Why You Might Want To Rethink Asset Allocation In Retirement

Everyone wants to make sure they have enough money to live on during retirement. In their working years, many people have some type of retirement account. It could be a 401(k) plan. Or, if you’re a school district employee, it could be a 403(b) or tax-sheltered annuity, a pension plan if you’re a government employee or a self-directed IRA if you’re self employed. Regardless, you want to make sure you contribute as much as possible and have enough saved for your retirement years. However, the retirement timeframe is getting longer.

During your working years (also known as the “accumulation phase”), you contribute directly from your paycheck to tax-deferred accounts. This consistent contribution, regardless of market fluctuation, is called dollar-cost averaging. The fact that you have a good amount of time to work and contribute to your retirement accounts means you have the time and money compound to be able to sustain losses. During this phase, asset allocation risk and growth are important.

However, in my experience working in the insurance and annuities space, the goal for most people during retirement becomes securing fixed income to make sure their money lasts for the rest of their life. The risk of loss from asset allocation in market-based accounts becomes worrisome.

When you are close to retirement or already retired, this is called the “distribution phase.” The goal of this phase is to have your money last for the remainder of your life, which could be decades. So you see, it’s extremely important to make sure you plan to secure your fixed income over this timeframe. You must educate yourself to determine in which type of account your funds can grow and last to provide, at minimum, income for all your fixed monthly expenses and possible emergencies along the way.

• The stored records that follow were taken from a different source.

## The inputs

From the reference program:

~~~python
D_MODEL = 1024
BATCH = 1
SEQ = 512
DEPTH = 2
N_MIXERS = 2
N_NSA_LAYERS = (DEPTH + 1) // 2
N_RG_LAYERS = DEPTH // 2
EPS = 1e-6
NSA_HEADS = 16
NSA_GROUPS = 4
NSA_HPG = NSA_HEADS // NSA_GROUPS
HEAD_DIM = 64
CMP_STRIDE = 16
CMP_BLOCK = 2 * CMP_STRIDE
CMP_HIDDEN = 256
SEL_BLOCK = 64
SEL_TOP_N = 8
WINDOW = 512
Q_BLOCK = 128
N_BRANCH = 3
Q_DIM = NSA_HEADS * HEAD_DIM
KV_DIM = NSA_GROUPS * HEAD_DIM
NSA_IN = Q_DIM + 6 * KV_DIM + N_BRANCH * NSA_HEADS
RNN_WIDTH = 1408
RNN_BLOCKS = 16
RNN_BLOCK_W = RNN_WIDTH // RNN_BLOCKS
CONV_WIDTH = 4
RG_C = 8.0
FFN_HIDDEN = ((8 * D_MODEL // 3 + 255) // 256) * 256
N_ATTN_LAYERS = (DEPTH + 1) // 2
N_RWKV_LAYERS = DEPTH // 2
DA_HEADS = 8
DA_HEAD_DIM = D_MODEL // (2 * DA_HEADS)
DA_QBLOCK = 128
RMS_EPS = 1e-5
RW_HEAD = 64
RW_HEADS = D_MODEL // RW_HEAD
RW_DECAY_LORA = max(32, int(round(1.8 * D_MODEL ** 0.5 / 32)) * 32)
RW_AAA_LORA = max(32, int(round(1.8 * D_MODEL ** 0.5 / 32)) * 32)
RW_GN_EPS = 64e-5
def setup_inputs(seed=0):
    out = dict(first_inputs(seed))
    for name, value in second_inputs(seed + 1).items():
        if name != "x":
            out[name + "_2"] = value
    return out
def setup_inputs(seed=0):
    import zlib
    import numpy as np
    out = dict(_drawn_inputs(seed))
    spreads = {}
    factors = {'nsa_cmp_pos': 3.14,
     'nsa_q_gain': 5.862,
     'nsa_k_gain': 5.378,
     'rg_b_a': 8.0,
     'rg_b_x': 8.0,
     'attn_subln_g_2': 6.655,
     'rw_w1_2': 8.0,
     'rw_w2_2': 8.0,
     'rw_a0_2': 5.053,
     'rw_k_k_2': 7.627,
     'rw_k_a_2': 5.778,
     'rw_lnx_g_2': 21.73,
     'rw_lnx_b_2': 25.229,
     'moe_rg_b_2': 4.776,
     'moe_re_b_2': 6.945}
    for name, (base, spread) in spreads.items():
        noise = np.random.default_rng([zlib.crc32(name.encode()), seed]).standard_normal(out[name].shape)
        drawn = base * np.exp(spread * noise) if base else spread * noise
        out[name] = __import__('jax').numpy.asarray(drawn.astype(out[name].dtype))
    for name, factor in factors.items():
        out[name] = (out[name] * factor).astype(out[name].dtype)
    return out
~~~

The problem lies in the type of account many people are using to secure their income. If your funds are left in the same qualified market-based retirement accounts (a 401[k], IRA, brokerage, etc.), your funds are at constant risk of loss, and you are knowingly or unknowingly paying a substantial amount in fees. Risk of loss and fees are the two factors that will eat into your retirement account based on your retirement timeframe and need for income. Once you retire, you are no longer contributing to your account as you are taking constant income or withdrawals. These income needs, risk of loss and fees are what you need to factor in when rethinking your retirement allocations.

Needing consistent income and emergency funds for 20-40-plus years may be a worrisome thought to most, but it doesn’t have to be. A fixed indexed annuity can help you address your retirement income needs like safety of principal, guaranteed or predictable principal growth, and lifetime income.

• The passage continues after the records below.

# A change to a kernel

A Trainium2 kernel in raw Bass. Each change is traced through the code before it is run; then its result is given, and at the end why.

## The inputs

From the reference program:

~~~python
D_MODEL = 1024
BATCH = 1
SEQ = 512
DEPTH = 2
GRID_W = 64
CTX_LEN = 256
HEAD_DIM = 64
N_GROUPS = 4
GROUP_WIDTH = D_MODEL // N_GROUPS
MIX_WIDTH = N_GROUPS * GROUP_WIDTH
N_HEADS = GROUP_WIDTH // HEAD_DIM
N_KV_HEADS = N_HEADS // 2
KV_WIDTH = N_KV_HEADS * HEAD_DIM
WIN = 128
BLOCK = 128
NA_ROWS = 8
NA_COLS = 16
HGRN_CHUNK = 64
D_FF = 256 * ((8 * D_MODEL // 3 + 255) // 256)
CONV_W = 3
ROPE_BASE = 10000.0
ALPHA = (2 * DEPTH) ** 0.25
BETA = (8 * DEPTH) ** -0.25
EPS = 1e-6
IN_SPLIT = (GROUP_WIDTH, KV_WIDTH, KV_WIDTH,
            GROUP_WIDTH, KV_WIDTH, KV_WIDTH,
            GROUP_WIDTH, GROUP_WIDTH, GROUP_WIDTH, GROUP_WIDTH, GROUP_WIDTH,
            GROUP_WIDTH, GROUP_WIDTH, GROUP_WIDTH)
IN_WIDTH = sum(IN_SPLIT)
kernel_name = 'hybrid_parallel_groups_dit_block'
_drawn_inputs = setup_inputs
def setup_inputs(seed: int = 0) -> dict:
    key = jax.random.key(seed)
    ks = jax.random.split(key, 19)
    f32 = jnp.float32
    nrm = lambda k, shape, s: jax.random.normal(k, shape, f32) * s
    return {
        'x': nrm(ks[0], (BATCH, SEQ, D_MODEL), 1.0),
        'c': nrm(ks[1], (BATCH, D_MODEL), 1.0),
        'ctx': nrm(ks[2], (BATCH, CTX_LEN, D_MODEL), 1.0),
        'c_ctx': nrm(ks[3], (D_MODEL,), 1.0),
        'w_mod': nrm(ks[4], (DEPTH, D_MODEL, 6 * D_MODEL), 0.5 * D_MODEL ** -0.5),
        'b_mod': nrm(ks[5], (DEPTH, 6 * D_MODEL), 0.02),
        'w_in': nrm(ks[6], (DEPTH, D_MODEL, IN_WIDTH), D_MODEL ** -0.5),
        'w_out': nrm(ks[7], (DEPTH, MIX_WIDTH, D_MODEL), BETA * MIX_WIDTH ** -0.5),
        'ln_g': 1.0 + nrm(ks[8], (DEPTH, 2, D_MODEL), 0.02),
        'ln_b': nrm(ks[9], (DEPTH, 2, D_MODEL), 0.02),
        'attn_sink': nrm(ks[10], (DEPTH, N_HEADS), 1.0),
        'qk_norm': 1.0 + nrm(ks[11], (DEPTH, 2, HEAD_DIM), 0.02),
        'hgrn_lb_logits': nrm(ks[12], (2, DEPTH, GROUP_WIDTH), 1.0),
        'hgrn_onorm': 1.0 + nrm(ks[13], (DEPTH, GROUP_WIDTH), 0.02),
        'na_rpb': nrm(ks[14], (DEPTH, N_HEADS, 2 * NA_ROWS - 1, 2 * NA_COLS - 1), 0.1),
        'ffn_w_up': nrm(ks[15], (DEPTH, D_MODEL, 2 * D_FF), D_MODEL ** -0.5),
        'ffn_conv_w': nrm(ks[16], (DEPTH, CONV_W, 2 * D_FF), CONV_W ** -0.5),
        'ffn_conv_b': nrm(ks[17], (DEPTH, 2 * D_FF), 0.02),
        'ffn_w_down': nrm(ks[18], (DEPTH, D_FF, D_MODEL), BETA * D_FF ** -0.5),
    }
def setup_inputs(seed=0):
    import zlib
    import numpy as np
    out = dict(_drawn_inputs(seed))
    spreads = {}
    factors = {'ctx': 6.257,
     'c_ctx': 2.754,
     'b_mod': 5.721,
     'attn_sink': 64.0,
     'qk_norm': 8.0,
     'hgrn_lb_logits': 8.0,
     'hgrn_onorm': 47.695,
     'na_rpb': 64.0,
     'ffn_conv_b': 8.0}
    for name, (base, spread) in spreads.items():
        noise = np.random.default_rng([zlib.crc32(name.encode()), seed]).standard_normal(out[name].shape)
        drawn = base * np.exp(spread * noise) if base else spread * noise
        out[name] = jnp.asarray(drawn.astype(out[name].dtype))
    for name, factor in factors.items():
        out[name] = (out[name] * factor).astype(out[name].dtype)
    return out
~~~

A fixed indexed annuity is an insurance product that allows you to get market-like returns without the risk of losing principal. It allows the policy owner to participate in a market index (such as the S&P 500), and the policy protects your funds from any market loss by giving you a no-loss guarantee. Your principal and growth are locked in every year, and if the market goes down, your principal is protected. On top of safety and tax-deferred growth, fixed indexed annuities offer lifetime income options that allow you to receive monthly income for life even if there is no principal in your account because of income use. Your policy will continue to pay you for your lifetime and possibly your spouse’s lifetime leaving the remaining balance to your beneficiaries.

Even though you have access to your funds along the way, one must remember that annuities are mostly long-term strategies. Canceling or surrendering an annuity before its surrender schedule timeframe can cause a surrender charge. Understanding that this type of retirement plan is a long-term strategy will eliminate the individuals this may not be suitable for. As long as you understand this, you will have a solid plan.

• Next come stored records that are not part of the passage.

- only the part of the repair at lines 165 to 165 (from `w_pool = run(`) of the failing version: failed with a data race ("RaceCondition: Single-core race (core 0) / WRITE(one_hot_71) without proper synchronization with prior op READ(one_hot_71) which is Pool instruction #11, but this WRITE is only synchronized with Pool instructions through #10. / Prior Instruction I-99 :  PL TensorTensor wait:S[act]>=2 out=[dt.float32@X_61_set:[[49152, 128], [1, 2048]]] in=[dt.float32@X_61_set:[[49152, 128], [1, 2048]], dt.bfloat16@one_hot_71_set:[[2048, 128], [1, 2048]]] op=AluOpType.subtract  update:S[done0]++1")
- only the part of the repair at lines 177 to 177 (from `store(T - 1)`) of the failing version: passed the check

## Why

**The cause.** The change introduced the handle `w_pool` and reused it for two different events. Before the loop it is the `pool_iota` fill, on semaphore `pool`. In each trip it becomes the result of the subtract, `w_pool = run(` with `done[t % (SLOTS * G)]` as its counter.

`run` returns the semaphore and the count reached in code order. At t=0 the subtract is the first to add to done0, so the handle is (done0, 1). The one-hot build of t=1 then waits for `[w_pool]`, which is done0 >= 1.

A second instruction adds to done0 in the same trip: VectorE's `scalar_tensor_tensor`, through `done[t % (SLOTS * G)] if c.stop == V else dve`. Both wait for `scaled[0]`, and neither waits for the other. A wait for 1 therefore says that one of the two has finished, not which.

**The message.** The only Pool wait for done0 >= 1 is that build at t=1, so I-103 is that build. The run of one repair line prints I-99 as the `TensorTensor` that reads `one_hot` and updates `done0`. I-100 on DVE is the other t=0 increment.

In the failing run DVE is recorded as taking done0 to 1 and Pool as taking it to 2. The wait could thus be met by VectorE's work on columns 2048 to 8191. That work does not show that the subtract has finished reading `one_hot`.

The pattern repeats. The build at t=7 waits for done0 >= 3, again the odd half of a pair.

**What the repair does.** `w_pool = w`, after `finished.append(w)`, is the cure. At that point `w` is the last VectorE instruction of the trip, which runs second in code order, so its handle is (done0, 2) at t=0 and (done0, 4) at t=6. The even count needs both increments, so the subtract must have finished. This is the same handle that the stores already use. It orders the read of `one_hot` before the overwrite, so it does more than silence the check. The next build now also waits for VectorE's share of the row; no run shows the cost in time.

There are a number of insurance companies that offer annuities and even more choices in annuity contracts. It’s important to choose a company with a high financial strength rating (A- or better) that has been around for awhile. If you have questions, consider working with a financial professional whose expertise is specific to annuities who can help educate you on how these accounts work and which annuity is best suited for your specific situation. Also be mindful of captive insurance agents who can only sell you their company’s annuities.